Question

In an acid-base titration, a student uses 21.35 mL of 0.150 M NaOH to neutralize 25.00 mL of H2SO4. How many moles of acid are in the flask?

Answer 1

Answer: There are 0.006 moles of acid in the flask.

Explanation:

Given: $V_{1}$ = 21.35 mL,        $M_{1}$ = 0.150 M

$V_{2}$ = 25.0 mL,           $M_{2}$ = ?

Formula used to calculate molarity of $H_{2}SO_{4}$ is as follows.

$M_{1}V_{1} = M_{2}V_{2}$

Substitute the values into above formula as follows.

$M_{1}V_{1} = M_{2}V_{2}\\0.15 M \times 21.35 mL = M_{2} \times 25.0 mL\\M_{2} = 0.1281 M$

As molarity is the number of moles of a substance present in a liter of solution.

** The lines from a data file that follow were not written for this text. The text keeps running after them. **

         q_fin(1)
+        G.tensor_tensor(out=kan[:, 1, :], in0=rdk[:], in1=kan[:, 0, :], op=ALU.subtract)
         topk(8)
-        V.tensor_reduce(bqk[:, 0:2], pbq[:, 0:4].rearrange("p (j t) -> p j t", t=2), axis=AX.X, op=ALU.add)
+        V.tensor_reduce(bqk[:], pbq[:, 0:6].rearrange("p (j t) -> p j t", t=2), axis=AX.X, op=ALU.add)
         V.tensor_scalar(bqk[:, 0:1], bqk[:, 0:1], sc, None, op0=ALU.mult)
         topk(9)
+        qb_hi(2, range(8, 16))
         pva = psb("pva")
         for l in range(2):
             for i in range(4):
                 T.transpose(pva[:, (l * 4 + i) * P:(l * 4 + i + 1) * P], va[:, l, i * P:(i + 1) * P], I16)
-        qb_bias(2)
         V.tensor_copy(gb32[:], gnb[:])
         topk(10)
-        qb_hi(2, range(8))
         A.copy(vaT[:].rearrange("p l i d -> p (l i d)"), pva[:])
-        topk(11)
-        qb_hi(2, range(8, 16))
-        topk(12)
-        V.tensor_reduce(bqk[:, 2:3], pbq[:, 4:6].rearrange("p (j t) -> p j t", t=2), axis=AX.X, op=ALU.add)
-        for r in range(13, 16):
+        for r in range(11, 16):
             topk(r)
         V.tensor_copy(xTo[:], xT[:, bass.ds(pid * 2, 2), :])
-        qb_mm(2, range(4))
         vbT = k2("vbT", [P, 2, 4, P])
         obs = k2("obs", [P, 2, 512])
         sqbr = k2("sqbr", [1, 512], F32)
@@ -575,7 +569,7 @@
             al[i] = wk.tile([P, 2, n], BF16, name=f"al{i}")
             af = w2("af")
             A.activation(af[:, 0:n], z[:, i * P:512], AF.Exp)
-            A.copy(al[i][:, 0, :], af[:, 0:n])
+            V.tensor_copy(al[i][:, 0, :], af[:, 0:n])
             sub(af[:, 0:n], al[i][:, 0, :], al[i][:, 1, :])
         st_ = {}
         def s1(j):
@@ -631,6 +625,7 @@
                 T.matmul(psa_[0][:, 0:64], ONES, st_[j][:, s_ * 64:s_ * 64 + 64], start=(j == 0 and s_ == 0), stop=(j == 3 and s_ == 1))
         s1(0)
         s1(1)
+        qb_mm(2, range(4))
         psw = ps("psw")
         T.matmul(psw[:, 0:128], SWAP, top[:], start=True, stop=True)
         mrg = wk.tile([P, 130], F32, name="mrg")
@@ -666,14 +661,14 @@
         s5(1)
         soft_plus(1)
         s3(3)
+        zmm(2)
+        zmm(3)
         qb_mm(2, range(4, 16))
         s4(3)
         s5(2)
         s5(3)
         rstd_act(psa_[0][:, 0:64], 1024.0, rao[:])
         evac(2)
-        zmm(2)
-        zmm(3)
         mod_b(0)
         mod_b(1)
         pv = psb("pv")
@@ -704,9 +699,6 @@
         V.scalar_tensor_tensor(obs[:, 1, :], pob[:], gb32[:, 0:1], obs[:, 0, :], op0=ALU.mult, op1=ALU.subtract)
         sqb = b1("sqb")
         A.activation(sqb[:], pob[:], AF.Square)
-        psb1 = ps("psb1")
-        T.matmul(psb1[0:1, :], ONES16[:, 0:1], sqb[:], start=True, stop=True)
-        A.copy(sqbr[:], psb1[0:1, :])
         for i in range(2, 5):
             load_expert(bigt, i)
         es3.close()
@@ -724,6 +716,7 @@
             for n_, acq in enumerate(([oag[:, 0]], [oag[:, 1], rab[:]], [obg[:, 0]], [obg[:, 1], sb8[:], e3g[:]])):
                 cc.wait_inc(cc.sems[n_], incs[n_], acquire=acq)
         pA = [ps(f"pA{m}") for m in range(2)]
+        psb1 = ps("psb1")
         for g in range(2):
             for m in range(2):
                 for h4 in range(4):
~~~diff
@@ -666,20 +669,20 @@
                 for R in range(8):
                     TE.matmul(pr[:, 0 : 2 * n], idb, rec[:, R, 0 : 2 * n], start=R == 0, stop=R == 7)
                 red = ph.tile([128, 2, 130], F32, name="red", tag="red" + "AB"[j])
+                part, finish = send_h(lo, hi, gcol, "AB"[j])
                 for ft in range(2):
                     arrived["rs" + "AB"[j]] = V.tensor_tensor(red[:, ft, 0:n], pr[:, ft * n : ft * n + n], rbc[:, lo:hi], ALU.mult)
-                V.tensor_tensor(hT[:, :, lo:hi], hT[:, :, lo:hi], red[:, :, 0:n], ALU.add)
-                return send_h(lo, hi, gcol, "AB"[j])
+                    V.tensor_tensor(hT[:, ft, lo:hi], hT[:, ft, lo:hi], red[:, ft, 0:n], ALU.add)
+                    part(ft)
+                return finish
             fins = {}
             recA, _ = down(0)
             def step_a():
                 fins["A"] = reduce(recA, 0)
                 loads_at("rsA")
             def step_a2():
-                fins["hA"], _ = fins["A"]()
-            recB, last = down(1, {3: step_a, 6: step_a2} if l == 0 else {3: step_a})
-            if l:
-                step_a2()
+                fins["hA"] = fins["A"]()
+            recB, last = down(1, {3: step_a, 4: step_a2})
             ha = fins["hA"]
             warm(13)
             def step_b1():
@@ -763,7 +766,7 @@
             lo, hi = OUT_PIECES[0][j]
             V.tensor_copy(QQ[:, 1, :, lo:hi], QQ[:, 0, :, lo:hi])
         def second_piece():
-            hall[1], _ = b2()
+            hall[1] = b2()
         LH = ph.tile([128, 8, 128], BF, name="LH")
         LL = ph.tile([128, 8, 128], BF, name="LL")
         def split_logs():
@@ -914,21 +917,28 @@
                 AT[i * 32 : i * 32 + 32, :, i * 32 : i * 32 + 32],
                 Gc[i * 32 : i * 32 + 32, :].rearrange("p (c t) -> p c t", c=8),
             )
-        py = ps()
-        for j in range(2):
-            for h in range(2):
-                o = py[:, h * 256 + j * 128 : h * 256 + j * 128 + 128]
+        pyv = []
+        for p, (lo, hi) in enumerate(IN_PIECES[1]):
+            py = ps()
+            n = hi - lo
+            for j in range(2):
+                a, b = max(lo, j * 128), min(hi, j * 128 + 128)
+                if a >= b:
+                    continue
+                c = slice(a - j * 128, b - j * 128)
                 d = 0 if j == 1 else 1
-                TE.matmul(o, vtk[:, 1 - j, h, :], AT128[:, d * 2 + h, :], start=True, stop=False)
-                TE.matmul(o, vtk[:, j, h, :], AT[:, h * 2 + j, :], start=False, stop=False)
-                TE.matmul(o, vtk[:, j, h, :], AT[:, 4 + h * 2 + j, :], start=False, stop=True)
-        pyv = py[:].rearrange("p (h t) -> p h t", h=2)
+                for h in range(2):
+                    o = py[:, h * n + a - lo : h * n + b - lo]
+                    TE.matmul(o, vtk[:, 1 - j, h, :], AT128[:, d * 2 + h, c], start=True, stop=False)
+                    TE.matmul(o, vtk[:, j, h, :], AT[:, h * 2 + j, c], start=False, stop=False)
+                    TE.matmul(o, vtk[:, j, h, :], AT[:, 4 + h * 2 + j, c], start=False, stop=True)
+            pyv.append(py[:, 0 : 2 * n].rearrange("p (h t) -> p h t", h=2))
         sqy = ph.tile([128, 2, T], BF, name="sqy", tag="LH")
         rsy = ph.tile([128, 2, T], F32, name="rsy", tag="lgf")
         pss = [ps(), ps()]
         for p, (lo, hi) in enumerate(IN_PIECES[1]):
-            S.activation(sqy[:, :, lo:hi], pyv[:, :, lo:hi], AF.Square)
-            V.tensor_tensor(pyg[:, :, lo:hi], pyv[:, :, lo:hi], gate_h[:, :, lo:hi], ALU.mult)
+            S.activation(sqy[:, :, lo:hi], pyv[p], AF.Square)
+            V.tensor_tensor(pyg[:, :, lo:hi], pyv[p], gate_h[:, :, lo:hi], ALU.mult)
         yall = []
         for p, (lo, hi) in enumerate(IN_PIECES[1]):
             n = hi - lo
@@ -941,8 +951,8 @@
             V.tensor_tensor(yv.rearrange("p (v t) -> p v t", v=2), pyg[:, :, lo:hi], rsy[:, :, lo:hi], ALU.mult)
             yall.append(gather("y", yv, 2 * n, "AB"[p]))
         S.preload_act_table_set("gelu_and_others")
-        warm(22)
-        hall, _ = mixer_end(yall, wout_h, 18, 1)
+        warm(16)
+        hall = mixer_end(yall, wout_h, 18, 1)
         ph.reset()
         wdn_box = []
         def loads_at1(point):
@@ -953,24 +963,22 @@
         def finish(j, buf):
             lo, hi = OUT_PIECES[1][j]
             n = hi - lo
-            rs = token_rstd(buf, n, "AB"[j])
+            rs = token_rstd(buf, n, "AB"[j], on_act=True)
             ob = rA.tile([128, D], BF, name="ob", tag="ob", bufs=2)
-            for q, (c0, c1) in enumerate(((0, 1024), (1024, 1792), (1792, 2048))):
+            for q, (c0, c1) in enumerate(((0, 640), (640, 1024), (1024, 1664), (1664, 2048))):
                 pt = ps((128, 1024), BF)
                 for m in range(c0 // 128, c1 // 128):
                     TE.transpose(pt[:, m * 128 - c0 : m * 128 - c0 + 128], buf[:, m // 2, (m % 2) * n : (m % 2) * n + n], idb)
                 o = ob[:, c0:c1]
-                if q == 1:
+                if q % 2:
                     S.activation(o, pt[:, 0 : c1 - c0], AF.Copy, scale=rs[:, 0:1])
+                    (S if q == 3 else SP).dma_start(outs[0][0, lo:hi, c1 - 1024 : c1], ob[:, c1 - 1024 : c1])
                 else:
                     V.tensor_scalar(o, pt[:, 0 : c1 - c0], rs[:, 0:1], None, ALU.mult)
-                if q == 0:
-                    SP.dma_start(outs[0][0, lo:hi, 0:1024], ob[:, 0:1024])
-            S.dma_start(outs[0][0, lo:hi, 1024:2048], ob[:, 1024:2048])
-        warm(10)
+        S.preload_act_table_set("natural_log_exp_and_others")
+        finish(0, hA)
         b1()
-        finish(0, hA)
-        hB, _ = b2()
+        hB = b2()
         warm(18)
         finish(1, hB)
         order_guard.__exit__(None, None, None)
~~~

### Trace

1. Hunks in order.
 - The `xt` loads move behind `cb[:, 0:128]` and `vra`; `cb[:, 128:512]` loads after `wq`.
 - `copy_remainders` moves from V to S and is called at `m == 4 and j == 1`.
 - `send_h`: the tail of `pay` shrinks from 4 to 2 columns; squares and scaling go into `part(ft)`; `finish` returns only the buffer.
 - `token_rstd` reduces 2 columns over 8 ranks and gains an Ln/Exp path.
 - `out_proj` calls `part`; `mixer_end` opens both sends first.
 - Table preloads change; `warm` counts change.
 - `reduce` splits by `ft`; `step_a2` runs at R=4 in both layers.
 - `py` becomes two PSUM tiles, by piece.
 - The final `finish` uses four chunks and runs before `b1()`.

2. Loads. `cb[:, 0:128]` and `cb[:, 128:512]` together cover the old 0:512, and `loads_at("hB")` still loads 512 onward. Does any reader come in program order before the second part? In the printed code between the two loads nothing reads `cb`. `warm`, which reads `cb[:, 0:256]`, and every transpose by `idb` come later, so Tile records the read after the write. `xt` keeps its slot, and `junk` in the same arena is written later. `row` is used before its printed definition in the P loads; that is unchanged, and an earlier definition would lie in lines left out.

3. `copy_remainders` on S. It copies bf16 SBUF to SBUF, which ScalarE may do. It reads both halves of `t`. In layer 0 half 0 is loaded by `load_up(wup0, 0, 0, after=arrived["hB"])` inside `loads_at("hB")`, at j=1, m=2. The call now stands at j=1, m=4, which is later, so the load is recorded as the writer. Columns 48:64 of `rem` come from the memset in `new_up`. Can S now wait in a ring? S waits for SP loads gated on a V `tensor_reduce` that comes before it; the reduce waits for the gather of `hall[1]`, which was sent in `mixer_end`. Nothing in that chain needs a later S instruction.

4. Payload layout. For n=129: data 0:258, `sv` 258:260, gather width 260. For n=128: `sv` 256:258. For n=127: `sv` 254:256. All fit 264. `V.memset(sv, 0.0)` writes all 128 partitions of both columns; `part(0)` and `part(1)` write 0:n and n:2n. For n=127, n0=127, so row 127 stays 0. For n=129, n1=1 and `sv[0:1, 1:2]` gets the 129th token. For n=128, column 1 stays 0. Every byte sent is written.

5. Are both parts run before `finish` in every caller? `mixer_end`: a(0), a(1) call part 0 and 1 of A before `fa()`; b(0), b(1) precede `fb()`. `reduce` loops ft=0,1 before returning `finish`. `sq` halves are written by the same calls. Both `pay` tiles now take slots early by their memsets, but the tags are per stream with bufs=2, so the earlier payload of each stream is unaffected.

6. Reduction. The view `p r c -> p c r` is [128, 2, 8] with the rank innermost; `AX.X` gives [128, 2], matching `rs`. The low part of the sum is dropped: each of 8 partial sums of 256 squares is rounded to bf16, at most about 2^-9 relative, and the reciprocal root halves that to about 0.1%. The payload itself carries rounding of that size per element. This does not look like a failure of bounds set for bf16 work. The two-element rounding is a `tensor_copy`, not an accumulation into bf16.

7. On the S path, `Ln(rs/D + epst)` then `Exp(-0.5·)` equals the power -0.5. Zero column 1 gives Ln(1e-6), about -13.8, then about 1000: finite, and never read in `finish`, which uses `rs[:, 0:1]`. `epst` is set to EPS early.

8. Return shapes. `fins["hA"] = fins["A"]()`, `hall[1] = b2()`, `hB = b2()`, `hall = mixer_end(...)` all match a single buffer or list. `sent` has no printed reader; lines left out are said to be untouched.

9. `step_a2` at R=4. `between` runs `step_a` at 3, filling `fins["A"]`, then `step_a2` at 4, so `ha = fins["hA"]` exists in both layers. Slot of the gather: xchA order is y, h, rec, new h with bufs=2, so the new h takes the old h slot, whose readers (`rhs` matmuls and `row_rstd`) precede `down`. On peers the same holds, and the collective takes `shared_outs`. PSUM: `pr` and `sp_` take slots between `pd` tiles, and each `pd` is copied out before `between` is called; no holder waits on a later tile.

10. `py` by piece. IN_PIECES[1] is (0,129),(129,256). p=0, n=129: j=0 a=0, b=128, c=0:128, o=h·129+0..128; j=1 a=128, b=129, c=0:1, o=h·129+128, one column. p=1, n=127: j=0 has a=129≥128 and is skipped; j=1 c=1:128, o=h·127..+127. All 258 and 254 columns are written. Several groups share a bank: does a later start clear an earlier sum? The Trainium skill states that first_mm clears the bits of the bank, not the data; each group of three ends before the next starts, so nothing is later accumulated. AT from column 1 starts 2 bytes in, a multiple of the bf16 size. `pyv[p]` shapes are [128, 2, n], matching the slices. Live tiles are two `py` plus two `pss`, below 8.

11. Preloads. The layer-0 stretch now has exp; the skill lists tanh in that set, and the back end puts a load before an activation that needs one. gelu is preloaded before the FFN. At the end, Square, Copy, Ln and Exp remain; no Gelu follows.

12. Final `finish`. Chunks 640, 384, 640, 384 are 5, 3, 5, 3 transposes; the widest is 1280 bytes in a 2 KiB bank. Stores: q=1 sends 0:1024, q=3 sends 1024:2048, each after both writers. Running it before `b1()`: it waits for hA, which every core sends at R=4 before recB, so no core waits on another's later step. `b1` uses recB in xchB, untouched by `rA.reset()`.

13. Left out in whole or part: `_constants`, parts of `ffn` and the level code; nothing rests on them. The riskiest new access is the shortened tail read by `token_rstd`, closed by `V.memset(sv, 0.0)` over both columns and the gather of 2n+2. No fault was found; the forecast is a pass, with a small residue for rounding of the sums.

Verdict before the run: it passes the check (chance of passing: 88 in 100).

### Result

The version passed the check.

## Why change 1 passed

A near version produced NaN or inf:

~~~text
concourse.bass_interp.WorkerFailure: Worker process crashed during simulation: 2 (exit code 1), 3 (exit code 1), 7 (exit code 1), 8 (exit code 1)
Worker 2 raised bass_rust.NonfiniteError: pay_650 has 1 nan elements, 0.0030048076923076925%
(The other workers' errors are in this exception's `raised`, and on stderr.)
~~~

Total volume of solution = $V_{1} + V_{2}$

= 21.35 mL + 25.0 mL

= 46.36 mL  (1 mL = 0.001 L)

= 0.04636 L

Therefore, moles of acid required are calculated as follows.

$Molarity = \frac{no. of moles}{Volume (in L)}\\0.1281 M = \frac{no. of moles}{0.04635 L}\\no. of moles = 0.006 mol$

Thus, we can conclude that there are 0.006 moles of acid in the flask.